ISLAMABAD: The break between Pakistan President Pervez Musharraf and opposition leader Benazir
Bhutto appears to be complete with the military ruler indicating that she may not be allowed to become Prime Minister for a third time.
A defiant Musharraf also rejected the US demand to lift the emergency imposed by him that led to suspension of the Constitution, dismissal of Supreme Court judges and arrest of thousands of opposition workers, lawyers and human rights activists.
"Constitutionally today she (Bhutto) has been prime minister twice, what about the third time? She is not legally allowed, she is not constitutionally allowed. Why are we taking things for granted?" he said in a wide-ranging interview to 'The New York Times'.
Musharraf, 64, had earlier passed a law barring a prime minister serving more than two terms.
Bhutto's plan for her party to take a 'caravan' across Punjab province was 'a preposterous thing to do', Musharraf said, referring to the 'long march' of her Pakistan People's Party (PPP) from Lahore to Islamabad.
He questioned the 54-year-old Bhutto's popularity and, at one point, scanned an op-ed article she recently wrote for The New York Times that he had brought with him to the interview.
In reaction to her claim that she would sweep the election, Musharraf said, "Let's start the elections and let's see whether she wins."
Musharraf also said that Bhutto, who returned home last month from eight years in self-imposed exile after the General issued an ordinance to grant her amnesty in graft cases, would be difficult to work with.
Before Bhutto's return to Pakistan, she was engaged in possible power-sharing talks with Musharraf and both sides had announced that they were close to a deal.
Musharraf said she was under house arrest because she had accused Punjab Chief Minister Chaudhry Pervaiz Elahi of plotting against her. Thus, Bhutto was grounded to prevent an incident that she could then blame on the government, he said.
Musharraf also complained about Bhutto's conduct since her return to Pakistan a month ago.
"You come here supposedly on a reconciliatory mode, and right before you land, you're on a confrontationist mode. I am afraid this is producing negative vibes, negative optics."
On Tuesday, Bhutto, who was placed under house arrest in Lahore to prevent her from leading a march against the emergency, urged Musharraf to quit as President and said she would never serve under him in any future government.
Asked when the emergency would end, Musharraf said, "I don't know, I don't know. We need to see the environment."
Musharraf, who came to power in a bloodless coup in 1999, also refused to say when he would step down as army chief and become a civilian President. "It will happen soon," he said.
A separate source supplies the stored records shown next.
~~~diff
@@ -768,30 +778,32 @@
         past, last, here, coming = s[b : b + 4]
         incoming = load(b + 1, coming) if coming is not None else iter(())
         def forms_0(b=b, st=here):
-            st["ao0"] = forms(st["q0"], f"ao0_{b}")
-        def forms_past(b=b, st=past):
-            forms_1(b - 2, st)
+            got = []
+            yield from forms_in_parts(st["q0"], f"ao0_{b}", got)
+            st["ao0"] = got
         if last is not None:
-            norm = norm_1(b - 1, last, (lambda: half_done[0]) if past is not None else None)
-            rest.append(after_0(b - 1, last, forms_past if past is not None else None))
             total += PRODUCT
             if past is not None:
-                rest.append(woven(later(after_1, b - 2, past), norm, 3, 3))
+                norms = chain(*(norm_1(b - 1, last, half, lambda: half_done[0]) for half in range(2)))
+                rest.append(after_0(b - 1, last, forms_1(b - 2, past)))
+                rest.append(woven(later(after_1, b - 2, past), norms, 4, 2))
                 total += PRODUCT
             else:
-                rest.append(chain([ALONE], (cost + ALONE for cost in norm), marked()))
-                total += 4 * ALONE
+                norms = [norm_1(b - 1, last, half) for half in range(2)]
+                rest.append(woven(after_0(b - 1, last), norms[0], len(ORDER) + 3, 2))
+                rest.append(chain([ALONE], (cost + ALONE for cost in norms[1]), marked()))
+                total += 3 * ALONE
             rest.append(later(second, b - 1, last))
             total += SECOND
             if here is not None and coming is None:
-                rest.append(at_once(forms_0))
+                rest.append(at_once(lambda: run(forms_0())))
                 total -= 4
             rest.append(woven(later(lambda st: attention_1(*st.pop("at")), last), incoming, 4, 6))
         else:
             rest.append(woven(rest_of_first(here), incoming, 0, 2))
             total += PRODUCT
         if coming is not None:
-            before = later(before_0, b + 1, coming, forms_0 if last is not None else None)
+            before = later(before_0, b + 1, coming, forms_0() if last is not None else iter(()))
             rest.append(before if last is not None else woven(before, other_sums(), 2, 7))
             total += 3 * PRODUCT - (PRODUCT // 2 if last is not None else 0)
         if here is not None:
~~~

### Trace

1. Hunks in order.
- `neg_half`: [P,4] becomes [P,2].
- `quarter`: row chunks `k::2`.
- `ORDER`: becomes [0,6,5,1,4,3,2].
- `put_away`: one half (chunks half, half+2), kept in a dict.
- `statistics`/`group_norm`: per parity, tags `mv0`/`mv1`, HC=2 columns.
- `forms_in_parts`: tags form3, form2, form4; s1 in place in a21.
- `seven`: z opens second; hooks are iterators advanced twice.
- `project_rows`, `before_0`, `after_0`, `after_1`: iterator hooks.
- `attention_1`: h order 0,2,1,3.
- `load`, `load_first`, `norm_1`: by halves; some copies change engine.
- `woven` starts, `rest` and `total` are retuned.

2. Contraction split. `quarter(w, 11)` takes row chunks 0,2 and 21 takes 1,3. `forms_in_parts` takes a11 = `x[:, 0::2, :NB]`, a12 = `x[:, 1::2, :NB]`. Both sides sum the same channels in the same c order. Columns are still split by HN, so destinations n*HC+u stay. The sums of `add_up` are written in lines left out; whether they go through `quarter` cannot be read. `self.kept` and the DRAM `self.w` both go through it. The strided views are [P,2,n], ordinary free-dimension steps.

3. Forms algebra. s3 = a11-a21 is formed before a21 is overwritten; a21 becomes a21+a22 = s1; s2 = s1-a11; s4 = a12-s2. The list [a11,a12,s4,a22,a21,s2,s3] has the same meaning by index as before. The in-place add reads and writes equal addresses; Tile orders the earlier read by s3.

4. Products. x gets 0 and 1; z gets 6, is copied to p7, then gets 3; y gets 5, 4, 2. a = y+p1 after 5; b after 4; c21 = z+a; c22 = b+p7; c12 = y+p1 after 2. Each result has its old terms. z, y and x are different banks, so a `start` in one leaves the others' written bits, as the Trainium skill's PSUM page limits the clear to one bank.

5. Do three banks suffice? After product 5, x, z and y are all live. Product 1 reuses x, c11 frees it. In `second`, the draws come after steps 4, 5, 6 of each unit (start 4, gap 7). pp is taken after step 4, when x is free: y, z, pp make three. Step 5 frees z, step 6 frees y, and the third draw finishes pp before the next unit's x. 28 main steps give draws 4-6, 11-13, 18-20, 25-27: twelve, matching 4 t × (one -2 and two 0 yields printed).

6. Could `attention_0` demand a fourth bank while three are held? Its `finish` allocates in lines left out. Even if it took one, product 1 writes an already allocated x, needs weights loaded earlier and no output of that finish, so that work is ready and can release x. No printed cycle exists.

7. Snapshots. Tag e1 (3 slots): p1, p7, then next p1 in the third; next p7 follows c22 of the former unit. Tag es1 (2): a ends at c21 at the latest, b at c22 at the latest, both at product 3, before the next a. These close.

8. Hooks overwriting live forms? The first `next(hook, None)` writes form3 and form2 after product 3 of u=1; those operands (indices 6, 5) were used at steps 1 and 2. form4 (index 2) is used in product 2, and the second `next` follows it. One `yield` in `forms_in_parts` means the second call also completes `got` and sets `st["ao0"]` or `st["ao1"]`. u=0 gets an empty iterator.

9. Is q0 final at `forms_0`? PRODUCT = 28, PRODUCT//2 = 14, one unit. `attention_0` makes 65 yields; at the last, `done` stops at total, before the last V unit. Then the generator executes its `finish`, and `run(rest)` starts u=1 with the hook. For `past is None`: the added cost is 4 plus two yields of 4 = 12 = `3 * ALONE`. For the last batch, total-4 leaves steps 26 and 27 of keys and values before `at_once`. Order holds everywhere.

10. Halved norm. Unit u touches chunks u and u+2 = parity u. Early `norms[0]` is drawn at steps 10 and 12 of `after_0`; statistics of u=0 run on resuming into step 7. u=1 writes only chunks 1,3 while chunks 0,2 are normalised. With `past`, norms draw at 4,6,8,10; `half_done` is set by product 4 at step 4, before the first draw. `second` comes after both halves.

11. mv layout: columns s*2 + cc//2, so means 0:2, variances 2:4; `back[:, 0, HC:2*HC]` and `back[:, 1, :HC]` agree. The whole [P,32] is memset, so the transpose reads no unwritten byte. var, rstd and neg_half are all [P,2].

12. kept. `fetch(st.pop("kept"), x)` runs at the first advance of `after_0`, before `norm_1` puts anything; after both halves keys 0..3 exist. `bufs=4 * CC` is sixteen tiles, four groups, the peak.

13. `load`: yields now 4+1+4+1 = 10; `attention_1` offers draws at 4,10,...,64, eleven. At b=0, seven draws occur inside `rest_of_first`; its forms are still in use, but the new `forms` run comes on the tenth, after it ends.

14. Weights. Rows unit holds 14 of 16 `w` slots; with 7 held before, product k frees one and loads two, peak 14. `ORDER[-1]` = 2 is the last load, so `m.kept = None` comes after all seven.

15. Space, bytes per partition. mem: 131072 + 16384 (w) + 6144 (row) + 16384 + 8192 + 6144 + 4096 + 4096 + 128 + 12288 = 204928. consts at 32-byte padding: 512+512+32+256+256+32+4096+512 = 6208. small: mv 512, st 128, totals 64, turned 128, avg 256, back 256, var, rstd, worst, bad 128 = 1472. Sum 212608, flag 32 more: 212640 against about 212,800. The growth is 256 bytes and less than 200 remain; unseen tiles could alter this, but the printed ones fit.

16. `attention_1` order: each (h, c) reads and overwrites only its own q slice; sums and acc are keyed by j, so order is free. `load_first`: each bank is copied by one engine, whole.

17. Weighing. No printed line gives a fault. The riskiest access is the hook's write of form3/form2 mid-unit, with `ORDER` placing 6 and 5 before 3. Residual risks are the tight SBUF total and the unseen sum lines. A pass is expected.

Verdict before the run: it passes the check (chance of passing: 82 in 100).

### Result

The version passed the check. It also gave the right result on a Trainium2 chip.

He said nearly a dozen independent television news channels that had been closed under emergency would be allowed to re-open if they agreed to a government code of conduct.
Asked why human rights activist Asma Jehangir, who heads the Human Rights Commission of Pakistan, was arrested when she attended a meeting at the Commission's headquarters on the day emergency was imposed on November 3, Musharraf replied, "because she was agitating and trying to disturb the peace."
He called Jehangir, one of Pakistan's first women lawyers, "quite an unbalanced character" and criticised her for being too ambitious in her agenda to achieve better rights for women.